Yes, a weird pic, from 2010. It was already an odd smeared early digital photo, even without having to obfuscate my ex’s face.

A far more relaxed time was spent with Tony at the 2019 Chortle Awards, for which Soupy Twists was up for a ‘best biography’ gong of some kind, and lost out to Billy Connolly. But he had clearly read my book, and was full of praise, and despite it being a losery kind of a night, me and my wife-to-be and Tony and his entourage made the most of it barracking from the back row, as it were. Shame his attempted gag which seemed to involve standing on stage and stabbing himself in the forehead didn’t seem to work, unless the aim was purely to make the entire room gape in terrified astonishment, but that was somewhat Slattery. He certainly got a reaction. 

And so my love for him continued, despite not being remotely sexy, and it continued with every fresh episode of his Rambling Club podcast, which has helped fuel the current feeling of absolute stunned grief. Was it Bill Bailey who complained of Diana Spencer’s car crash ‘But I was watching that!’? That’s part of the current woe, this guy was 65, and was entertaining me week by week from his virtual shed, thanks to Allan and Paul and the loving team around him.
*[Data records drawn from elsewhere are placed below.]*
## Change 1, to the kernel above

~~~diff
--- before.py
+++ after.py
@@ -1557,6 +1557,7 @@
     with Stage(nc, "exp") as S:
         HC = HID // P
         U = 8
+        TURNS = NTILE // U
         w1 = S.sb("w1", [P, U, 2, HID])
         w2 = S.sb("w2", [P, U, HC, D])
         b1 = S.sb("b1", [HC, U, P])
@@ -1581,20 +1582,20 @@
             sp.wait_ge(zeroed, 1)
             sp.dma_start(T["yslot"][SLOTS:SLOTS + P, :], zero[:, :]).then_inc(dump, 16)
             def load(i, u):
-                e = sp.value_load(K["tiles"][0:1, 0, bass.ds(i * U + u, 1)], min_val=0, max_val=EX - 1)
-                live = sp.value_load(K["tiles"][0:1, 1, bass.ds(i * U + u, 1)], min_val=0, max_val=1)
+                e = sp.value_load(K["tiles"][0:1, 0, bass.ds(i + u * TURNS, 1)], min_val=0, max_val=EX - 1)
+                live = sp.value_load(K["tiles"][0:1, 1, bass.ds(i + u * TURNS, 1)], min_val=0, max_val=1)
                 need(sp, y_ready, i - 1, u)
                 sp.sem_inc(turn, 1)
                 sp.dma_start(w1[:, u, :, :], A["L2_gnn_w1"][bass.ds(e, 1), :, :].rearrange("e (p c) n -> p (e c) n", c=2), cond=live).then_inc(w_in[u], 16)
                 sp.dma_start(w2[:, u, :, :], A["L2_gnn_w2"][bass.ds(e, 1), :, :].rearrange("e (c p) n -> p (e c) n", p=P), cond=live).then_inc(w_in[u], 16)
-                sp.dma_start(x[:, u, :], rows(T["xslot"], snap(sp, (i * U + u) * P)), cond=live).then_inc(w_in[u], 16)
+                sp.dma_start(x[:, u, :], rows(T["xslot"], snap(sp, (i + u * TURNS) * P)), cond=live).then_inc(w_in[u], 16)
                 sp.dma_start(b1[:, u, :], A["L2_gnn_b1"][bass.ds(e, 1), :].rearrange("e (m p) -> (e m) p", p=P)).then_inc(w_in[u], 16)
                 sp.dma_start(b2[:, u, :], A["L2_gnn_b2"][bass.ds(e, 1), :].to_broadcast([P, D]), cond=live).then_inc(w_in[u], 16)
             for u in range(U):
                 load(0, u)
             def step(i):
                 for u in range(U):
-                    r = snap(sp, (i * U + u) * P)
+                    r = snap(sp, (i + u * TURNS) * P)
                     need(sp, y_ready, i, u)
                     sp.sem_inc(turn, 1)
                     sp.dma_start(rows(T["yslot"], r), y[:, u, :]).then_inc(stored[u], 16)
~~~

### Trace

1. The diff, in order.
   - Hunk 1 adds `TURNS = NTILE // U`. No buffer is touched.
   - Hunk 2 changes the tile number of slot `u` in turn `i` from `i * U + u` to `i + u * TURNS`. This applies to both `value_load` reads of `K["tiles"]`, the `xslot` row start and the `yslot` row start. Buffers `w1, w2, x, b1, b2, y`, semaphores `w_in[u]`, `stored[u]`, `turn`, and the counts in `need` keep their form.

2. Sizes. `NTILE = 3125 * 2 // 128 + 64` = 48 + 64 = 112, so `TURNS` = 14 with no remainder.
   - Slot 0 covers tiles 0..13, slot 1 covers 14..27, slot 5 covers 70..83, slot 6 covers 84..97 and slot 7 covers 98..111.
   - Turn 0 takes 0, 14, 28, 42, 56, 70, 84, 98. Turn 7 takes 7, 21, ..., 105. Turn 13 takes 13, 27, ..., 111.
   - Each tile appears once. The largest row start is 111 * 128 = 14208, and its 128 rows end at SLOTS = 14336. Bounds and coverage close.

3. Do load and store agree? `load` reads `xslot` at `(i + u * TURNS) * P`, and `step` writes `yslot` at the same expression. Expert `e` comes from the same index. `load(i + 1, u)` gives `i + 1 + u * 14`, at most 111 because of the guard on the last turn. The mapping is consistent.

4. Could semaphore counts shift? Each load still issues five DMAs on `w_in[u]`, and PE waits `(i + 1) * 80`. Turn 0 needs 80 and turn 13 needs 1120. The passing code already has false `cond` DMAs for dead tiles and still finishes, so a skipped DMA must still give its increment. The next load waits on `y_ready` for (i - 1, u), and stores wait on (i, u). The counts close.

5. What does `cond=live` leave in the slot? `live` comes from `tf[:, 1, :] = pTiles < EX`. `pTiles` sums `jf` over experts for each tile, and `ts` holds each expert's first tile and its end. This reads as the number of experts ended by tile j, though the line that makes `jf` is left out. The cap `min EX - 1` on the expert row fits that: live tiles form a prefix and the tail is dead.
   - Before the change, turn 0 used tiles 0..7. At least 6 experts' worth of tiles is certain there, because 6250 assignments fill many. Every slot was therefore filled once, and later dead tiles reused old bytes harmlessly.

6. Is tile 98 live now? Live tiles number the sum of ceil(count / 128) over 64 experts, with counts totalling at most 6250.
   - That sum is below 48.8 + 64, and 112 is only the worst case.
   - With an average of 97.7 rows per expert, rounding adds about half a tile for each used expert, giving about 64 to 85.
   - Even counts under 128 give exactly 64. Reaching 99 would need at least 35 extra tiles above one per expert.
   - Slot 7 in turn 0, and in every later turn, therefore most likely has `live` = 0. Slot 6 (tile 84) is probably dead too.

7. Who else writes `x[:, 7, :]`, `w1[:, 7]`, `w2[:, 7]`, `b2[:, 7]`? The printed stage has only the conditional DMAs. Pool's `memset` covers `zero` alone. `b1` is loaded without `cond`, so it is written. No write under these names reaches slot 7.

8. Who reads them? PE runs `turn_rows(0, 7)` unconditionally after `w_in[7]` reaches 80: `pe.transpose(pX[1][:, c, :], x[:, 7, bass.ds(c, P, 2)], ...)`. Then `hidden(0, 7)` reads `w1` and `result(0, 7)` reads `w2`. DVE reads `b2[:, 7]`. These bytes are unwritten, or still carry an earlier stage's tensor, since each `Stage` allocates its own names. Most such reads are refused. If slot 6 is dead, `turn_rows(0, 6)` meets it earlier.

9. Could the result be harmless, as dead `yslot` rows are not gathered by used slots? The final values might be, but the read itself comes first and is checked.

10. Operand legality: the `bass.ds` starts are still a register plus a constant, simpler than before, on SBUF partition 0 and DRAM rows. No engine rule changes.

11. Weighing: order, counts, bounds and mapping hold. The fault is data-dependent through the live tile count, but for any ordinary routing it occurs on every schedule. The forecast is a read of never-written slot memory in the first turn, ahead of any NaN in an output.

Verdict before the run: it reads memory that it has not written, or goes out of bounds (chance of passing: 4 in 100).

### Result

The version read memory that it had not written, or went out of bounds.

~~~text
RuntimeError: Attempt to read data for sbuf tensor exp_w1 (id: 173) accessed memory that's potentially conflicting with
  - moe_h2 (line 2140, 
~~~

He’d got past the stuttering not-quite-the-right-medicine stage which I had seen him power through a few times in recent years in live events, and was now just a fountain of the old naughtiness and erudite intelligence. There was so, so much more to pour forth. And now the stream is stopped up for good. 

I will work hard to squeeze in some element of tribute to Tony in the new edition of Soupy Twists, despite the size difficulty. Because he was as important to the teenage me as Stephen and Hugh themselves, and their friendship never foundered, right to the end, with Stephen providing the voice for Tony’s podcast’s “possibly haunted” bingo machine. May his spirit of swish dirty comic brilliance continue to haunt us all for the longest time.